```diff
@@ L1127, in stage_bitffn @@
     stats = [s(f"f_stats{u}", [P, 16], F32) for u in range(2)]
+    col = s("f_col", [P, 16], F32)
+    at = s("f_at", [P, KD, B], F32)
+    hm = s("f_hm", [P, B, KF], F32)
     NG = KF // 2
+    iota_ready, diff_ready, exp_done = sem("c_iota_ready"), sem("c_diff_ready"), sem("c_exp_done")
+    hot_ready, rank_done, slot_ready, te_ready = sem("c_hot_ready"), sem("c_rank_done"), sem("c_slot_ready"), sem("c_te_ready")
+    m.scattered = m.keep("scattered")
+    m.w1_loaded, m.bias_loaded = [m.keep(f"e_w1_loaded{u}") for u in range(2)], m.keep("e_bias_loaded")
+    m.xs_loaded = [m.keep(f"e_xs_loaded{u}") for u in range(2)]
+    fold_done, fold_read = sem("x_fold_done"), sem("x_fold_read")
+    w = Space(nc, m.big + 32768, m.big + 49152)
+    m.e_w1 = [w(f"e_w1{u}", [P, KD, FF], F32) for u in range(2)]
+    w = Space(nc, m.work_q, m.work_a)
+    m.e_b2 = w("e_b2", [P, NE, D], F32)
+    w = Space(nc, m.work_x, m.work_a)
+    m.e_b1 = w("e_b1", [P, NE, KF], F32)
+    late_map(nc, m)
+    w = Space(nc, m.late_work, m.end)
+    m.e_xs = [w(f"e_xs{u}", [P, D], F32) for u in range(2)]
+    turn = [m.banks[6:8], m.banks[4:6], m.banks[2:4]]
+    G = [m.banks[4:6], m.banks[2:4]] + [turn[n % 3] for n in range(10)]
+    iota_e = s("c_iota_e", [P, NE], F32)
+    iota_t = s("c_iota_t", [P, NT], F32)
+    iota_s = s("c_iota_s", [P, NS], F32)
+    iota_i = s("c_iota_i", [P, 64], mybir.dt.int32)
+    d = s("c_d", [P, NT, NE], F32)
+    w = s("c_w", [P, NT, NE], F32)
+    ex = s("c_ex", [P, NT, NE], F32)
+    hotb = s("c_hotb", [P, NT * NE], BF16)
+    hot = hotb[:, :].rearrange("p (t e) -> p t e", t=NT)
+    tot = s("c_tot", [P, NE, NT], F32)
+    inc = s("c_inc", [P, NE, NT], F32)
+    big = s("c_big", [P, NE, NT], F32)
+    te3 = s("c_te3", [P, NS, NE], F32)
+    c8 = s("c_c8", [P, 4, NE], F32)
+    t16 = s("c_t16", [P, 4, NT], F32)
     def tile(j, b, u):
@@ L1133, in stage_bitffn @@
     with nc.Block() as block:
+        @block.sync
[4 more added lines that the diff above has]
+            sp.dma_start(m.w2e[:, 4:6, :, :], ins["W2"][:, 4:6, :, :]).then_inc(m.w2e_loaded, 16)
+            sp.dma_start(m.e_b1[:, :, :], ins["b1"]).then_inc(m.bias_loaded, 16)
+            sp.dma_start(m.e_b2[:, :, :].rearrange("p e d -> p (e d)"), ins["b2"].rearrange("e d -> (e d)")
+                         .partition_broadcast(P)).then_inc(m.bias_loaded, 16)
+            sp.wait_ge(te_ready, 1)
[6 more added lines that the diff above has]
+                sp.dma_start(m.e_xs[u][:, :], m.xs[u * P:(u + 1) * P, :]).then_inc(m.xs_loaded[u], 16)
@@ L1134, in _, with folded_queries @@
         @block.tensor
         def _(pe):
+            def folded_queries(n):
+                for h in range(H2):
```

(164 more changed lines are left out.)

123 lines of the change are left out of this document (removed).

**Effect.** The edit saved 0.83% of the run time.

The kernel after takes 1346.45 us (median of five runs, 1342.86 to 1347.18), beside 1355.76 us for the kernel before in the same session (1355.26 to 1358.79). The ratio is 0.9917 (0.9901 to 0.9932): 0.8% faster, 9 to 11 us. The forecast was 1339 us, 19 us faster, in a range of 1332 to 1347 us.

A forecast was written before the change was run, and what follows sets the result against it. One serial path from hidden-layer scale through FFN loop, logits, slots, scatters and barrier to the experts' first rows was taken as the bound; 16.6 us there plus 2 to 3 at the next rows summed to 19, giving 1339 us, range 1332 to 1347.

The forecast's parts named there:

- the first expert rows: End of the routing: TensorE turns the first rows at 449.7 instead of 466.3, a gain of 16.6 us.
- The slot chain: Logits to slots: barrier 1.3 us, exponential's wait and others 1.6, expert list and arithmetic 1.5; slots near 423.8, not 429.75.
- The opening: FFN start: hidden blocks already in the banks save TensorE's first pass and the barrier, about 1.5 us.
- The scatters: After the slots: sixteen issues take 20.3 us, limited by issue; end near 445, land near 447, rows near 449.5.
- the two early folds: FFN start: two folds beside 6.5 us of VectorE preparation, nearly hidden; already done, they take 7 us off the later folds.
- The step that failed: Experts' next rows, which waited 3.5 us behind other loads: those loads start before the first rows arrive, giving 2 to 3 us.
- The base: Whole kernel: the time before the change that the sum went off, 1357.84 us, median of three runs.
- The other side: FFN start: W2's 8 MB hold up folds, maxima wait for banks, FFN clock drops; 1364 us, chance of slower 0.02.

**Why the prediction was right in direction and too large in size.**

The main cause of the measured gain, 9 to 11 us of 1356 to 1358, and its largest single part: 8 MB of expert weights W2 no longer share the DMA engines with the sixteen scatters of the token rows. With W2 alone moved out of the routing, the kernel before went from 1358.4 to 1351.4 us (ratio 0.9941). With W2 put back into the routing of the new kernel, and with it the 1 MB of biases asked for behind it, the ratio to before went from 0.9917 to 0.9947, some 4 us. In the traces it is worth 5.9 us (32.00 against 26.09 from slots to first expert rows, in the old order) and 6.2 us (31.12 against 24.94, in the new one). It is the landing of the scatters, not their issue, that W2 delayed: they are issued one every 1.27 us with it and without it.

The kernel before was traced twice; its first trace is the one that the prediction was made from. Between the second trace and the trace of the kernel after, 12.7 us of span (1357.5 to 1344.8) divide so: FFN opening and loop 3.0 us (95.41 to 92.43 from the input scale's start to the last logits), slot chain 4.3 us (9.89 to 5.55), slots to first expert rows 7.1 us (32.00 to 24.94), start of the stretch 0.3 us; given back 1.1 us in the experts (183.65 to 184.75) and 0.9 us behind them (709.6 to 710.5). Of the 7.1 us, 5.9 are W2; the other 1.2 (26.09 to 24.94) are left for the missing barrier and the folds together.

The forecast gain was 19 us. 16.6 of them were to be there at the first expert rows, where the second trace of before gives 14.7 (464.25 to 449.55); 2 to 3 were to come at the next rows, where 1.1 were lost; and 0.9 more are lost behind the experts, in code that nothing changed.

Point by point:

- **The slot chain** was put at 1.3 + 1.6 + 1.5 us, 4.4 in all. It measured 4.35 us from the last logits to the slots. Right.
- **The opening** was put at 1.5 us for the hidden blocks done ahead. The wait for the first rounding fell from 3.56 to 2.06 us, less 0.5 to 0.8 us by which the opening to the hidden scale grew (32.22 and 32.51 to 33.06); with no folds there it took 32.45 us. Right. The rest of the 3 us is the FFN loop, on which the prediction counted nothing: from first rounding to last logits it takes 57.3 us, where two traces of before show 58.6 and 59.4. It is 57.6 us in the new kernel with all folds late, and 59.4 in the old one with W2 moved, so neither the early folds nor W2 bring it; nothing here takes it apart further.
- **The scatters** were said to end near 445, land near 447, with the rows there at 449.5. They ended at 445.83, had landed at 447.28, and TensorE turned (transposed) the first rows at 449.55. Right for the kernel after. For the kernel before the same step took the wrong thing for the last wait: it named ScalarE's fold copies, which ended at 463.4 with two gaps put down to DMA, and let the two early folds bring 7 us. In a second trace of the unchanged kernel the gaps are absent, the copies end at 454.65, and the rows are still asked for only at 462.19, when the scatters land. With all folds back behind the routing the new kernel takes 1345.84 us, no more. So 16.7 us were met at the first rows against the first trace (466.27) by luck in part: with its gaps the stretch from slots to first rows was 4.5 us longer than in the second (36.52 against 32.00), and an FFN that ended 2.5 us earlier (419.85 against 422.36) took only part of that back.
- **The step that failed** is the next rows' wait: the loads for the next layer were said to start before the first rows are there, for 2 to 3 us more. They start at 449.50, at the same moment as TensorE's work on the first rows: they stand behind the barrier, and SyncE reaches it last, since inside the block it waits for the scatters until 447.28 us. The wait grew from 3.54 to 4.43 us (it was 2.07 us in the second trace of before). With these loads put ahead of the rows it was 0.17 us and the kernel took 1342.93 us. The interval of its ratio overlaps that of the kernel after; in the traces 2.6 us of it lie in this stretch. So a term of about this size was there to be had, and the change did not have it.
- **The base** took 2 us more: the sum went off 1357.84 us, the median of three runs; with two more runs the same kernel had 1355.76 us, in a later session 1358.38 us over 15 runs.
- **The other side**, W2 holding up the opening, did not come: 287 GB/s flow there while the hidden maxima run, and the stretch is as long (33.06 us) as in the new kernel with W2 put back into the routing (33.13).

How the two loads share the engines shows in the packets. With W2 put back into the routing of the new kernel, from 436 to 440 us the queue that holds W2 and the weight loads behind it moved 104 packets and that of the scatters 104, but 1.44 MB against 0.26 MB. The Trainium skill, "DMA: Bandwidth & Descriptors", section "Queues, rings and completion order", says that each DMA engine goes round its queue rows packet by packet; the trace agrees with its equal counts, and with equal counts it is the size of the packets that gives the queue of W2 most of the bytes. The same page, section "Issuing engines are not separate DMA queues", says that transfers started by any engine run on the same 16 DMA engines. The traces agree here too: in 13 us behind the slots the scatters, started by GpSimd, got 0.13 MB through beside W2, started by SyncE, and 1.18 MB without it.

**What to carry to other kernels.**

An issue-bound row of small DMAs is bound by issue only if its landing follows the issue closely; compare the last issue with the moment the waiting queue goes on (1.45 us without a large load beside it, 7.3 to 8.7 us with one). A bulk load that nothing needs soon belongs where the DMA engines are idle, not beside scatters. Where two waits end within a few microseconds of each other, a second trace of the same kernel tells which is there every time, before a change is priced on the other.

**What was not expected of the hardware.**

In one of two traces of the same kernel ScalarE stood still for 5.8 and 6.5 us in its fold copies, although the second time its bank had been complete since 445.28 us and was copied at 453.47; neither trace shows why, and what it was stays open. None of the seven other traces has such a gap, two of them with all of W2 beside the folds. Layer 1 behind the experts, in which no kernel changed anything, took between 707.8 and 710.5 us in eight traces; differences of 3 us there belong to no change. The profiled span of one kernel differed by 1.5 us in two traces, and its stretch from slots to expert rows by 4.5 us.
━━━━━━━━━━━━━━━━━━━━━━━━━━━━━━
> **WORK REQUIRED**
Retype word for word everything in the listing above from the line that holds "- The base: Whole" down to the line that holds "large in size.**". Keep both end lines and leave out the rest.

> **REPLY TO THE EXERCISE**
- The base: Whole kernel: the time before the change that the sum went off, 1357.84 us, median of three runs.
- The other side: FFN start: W2's 8 MB hold up folds, maxima wait for banks, FFN clock drops; 1364 us, chance of slower 0.02.

**Why the prediction was right in direction and too large in size.**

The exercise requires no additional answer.